The first difference, which occurred just two years after that flight to Cairo, was the revolution in Iran and the rise of the ayatollah regime, which strives to acquire nuclear weapons, destroy Israel and undermine regional stability.
The second difference is, of course, the Arab spring, which drove the final nail into the coffin of Arab unity, deposed rulers and caused others to focus on saving their governments overpaying lipping service to the idea of Arab solidarity.
The third difference, a byproduct of the first two, is the marginalization of the Israeli-Palestinian conflict, which is not the reason for the region's ills, as is clearly evident, and whose resolution, when it comes, will not magically solve all the region's problems either.
The fourth difference pertains to the rise of a new generation of leaders in the Arab world – younger, more progressive, less influenced by resentments of the past, and looking toward a brighter future.
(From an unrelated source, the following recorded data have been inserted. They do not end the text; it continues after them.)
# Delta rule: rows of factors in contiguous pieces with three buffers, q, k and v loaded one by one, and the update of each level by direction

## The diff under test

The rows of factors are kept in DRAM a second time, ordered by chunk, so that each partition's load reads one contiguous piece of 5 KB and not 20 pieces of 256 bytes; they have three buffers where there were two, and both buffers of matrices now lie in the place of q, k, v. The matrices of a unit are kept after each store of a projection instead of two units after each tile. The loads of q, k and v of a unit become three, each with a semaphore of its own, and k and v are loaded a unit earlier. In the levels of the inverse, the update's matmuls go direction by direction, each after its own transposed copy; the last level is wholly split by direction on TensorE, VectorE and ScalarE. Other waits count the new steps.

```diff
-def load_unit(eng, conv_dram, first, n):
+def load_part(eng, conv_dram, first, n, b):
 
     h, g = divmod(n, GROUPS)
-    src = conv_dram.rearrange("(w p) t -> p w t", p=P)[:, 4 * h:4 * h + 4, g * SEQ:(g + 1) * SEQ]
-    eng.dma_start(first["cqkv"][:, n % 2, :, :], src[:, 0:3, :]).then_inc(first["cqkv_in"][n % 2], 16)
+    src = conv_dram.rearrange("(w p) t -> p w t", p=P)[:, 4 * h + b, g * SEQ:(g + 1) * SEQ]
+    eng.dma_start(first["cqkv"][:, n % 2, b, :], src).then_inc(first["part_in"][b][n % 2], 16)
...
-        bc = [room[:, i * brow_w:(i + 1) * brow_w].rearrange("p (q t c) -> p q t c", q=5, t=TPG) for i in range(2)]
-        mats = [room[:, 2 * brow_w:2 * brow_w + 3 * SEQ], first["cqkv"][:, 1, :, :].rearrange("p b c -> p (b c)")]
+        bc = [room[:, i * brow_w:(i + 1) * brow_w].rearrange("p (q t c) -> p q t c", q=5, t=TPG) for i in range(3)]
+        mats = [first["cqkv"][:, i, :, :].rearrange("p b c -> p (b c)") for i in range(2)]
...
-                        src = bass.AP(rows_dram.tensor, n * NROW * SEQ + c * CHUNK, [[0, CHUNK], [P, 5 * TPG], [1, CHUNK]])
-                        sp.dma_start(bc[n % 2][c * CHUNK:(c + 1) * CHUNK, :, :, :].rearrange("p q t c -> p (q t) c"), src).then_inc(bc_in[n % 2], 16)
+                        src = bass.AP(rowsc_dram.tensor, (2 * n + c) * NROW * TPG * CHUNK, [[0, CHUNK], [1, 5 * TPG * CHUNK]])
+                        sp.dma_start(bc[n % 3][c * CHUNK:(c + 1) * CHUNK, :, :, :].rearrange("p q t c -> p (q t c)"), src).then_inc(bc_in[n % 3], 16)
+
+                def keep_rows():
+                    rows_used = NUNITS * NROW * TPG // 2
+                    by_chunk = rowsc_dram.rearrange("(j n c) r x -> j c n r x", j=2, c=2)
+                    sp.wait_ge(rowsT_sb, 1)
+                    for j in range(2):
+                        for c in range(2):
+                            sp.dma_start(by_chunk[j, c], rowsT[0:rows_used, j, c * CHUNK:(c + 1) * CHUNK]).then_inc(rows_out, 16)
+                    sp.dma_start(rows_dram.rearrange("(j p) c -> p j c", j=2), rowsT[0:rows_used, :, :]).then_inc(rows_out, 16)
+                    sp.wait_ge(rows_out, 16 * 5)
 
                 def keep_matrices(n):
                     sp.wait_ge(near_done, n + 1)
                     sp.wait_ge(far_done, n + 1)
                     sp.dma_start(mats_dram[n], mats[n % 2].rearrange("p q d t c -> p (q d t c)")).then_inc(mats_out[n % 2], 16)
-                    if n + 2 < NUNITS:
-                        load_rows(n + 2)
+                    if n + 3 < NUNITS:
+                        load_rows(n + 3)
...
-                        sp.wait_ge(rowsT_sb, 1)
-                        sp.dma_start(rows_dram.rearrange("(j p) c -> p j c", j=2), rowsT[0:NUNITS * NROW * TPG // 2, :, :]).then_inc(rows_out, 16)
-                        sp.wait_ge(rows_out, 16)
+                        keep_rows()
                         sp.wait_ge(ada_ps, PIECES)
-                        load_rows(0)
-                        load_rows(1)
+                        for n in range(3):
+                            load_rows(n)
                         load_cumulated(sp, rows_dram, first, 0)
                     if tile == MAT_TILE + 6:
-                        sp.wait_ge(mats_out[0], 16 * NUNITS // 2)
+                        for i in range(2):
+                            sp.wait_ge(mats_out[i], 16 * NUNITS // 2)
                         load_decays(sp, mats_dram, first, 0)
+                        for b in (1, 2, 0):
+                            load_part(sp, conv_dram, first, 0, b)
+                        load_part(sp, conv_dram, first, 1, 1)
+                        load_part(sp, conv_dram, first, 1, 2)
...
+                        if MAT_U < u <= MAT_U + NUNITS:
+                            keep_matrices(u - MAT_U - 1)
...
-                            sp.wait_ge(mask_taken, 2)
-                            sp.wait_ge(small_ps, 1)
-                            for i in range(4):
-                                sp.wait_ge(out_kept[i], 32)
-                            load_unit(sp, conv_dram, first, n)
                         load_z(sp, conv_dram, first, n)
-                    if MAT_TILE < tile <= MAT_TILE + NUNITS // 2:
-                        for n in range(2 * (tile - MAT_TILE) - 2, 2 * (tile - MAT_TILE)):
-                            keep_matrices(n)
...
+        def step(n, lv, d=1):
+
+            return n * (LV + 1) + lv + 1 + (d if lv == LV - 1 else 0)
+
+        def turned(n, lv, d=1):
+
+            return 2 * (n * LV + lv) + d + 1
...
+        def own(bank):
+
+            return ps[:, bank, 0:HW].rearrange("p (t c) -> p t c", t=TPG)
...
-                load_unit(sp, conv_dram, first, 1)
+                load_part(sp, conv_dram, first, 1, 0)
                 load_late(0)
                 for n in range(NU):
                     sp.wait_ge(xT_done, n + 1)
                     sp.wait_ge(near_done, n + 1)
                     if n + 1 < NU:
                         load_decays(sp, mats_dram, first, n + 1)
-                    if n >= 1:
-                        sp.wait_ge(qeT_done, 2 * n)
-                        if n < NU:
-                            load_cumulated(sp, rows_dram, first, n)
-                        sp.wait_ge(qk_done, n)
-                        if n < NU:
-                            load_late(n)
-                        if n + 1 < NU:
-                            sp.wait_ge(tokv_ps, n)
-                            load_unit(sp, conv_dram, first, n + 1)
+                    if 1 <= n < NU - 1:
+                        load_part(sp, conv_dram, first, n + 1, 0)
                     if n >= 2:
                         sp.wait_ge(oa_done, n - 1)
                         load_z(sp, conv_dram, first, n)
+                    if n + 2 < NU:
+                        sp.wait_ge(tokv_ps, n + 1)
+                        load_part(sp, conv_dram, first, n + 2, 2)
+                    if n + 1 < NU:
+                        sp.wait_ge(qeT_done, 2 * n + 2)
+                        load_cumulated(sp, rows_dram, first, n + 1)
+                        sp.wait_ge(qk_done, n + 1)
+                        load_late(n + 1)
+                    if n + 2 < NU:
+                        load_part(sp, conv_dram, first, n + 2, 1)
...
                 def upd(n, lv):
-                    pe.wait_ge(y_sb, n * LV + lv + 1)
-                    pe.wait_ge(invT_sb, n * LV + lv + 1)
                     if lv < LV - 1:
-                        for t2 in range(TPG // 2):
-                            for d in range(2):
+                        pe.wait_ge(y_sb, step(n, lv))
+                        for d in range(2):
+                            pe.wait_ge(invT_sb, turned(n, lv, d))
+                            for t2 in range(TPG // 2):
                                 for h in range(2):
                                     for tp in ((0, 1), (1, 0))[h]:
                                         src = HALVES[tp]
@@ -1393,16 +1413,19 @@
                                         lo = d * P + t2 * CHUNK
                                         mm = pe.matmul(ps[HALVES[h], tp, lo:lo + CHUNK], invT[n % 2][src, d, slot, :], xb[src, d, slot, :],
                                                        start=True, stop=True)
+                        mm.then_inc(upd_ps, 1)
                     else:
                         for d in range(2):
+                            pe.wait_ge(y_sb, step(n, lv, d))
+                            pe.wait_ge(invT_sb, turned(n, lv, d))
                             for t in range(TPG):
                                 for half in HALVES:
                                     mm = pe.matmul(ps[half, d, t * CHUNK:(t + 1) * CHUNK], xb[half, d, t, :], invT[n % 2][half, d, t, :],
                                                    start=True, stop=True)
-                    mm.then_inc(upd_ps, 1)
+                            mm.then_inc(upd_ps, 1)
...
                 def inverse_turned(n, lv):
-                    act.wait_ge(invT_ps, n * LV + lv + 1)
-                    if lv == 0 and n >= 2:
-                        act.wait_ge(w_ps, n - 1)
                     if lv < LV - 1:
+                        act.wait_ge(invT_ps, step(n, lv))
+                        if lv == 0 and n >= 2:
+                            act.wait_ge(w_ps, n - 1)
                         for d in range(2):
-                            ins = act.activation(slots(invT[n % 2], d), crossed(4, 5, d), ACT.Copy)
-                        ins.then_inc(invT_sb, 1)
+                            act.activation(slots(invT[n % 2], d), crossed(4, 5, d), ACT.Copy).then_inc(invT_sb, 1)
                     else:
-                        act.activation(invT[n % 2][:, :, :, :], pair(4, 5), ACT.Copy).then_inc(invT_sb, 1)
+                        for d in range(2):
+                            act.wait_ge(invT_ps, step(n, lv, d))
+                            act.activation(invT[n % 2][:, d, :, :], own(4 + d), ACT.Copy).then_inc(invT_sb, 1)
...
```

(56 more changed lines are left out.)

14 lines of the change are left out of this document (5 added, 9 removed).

The most prominent of these new leaders is Mohammed Bin Zayed, the 59-year-old crown prince of the UAE, who realized and capitalized on all the benefits that emerged in the region due to the peace treaty with Egypt, in order to break through the glass ceiling of relations with Israel.
All eyes are now fixed on an even younger leader, Saudi Crown Prince Mohammad Bin Salman, although we must acknowledge that his path to peace with Israel is more difficult. Not just because it would look as if Saudi Arabia, the regional power, was being "dragged along" by a tiny Gulf state, but mainly because normalizing relations with Israel means shunning the Arab peace initiative, which Saudi Arabia spearheaded 18 years ago and which conditions peace with Israel on its withdrawal from certain territories and allowing Palestinian refugees to return.
Perhaps such a huge step will have to wait until his father, King Salman, passes away. Until such as time, we can at least take solace in the fact that even if Saudi Arabia still hasn't opened its doors to peace with Israel, it has opened its skies to the first civilian flight from Israel on the way to the UAE.